The People argue, however, that a contrary conclusion is compelled by a dictum in People v. Sears (1965) 62 Cal.2d 737, 44 Cal.Rptr. 330, 401 P.2d 938. In Sears, defendant was convicted of felony murder. For three years prior to the murder, defendant had slept in a garage nearby the cottage occupied by his wife. Then the spouses separated and defendant moved to a hotel. Three weeks later, he returned to the cottage, looking for his wife and hiding a reinforced steel pipe under his shirt. In an ensuing struggle, he killed his wife's daughter. This court reversed his conviction because a confession was improperly admitted, but for guidance upon retrial we declared valid a felony-murder instruction based on burglary--entering the cottage with intent to assault his wife--as the felony. In answer to defendant's argument that he could not be guilty of burglary because he had a right to enter the house, the court replied, 'One who enters a room or building with the intent to commit a felony is guilty of burglary even though permission to enter has been extended to him personally or as a member of the public. (Citations.) The entry need not constitute a trespass. (Citations.) Moreover, since defendant had moved out of the family home three weeks prior to the crime, he could claim no right to enter the residence of another without permission. Even if we assume that defendant could properly enter the house for a lawful purpose (cf. Civ.Code, § 157), such an entry still constitutes burglary if accomplished with the intent to commit a felonious assault within it.' (Id. at p. 746, 44 Cal.Rptr. at p. 336, 401 P.2d at p. 944.)

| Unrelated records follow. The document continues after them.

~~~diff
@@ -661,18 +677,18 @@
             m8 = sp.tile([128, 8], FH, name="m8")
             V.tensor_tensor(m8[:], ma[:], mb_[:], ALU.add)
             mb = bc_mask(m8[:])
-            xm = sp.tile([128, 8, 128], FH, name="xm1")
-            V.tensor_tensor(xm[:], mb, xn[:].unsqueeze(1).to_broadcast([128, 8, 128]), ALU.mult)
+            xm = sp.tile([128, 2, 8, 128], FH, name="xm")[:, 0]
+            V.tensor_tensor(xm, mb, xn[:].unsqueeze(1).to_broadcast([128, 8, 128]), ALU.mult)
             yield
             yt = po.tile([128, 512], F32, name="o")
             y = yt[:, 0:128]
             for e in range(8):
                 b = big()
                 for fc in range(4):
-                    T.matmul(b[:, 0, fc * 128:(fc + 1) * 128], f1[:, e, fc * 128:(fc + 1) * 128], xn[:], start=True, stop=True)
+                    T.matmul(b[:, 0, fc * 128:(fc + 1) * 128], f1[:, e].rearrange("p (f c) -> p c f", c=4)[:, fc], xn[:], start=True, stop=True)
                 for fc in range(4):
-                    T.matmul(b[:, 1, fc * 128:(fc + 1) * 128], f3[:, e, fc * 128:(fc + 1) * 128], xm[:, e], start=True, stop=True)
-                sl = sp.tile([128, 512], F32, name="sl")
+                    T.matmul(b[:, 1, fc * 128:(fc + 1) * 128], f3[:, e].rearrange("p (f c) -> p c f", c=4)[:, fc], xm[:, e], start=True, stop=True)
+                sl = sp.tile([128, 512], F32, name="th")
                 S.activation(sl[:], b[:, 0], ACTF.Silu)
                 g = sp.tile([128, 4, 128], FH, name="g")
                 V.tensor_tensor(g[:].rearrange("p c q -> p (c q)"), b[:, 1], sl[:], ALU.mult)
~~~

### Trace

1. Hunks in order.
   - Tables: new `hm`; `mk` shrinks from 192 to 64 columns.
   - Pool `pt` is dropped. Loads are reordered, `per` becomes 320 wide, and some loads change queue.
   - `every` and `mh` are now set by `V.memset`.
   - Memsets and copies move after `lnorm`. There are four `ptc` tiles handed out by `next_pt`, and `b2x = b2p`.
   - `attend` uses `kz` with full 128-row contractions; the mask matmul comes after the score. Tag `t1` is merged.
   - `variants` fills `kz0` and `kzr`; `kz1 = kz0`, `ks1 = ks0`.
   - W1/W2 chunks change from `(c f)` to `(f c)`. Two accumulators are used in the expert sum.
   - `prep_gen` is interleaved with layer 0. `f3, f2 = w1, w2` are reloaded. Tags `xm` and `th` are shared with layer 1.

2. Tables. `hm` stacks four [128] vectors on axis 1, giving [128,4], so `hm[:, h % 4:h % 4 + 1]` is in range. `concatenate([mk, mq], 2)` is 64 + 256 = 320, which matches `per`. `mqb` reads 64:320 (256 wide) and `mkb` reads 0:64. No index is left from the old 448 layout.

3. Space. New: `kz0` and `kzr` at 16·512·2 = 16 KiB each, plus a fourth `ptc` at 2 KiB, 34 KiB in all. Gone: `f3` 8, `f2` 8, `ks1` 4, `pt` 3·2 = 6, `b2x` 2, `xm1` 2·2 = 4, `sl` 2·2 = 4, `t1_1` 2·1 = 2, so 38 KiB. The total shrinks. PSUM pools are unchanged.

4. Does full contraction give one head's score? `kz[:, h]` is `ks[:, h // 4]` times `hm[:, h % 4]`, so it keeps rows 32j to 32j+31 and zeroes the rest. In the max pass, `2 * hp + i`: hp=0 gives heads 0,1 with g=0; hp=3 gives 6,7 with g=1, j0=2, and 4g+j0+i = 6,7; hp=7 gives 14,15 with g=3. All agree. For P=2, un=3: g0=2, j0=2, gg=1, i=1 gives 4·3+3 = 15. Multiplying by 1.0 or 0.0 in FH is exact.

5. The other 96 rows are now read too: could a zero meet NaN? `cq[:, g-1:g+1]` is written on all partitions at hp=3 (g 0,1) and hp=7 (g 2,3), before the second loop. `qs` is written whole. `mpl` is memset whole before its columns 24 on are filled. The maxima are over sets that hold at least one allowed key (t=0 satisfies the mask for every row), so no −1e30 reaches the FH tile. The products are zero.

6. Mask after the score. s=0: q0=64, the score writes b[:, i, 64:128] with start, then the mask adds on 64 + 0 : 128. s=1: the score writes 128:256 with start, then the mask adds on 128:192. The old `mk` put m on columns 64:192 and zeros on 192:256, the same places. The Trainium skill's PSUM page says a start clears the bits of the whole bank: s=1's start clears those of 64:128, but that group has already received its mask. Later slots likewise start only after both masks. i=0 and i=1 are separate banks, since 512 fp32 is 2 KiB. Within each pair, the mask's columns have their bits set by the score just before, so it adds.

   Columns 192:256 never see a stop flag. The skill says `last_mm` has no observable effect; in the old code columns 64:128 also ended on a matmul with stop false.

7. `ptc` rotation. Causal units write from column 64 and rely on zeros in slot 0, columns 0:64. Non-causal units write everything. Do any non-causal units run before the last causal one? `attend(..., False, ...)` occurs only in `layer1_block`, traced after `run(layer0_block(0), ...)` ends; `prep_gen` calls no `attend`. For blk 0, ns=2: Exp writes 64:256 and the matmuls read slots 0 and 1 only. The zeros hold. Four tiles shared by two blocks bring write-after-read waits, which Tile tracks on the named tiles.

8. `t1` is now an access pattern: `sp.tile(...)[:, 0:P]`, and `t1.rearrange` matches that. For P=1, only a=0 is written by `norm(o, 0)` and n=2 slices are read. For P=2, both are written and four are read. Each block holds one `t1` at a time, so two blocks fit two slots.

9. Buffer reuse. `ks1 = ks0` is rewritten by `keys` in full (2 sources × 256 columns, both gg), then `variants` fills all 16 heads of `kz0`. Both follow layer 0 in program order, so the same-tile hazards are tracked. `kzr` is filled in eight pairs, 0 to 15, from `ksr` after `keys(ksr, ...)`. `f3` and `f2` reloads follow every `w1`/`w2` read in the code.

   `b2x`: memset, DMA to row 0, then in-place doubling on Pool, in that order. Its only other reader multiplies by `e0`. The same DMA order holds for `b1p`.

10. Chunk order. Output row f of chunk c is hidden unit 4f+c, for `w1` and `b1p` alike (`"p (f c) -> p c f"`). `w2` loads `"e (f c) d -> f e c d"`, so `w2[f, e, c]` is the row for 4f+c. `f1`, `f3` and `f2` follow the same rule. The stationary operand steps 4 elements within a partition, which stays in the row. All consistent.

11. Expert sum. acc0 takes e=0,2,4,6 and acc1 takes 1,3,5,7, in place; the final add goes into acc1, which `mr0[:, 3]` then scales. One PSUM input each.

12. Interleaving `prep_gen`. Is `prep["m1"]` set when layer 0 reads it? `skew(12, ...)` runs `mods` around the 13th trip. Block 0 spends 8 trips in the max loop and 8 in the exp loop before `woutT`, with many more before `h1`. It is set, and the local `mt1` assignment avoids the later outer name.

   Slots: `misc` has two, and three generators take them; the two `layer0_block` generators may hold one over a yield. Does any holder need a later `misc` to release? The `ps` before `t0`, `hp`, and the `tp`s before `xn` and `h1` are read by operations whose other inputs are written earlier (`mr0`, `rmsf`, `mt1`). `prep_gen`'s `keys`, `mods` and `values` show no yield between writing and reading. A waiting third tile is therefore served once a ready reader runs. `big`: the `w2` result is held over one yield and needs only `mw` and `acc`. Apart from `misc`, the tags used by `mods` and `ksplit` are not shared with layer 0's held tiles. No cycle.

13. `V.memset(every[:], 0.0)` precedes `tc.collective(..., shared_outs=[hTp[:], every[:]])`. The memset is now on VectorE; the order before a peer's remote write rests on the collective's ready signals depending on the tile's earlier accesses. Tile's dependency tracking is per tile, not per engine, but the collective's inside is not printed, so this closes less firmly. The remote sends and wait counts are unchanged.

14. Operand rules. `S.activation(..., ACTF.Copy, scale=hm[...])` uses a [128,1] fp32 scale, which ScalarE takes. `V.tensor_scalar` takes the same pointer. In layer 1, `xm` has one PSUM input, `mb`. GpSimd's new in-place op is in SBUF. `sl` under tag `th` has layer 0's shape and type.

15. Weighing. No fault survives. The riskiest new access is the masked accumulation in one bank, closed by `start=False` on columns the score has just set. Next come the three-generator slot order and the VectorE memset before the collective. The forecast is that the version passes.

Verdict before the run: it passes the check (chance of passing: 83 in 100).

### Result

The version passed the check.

As the above quotation indicates, our opinion that Sears could be convicted of burglary was based on two separate considerations. First, Sears had no right to enter his wife's house; that fact alone supported the conviction. Second, even if he had a right to enter, the right was based on former section 157 of the Civil Code (now § 5102), which gave a person the right to enter the Separate property of his or her spouse, subject to certain conditions. Thus Sears' 'right' to enter his wife's house, like the 'right' of the...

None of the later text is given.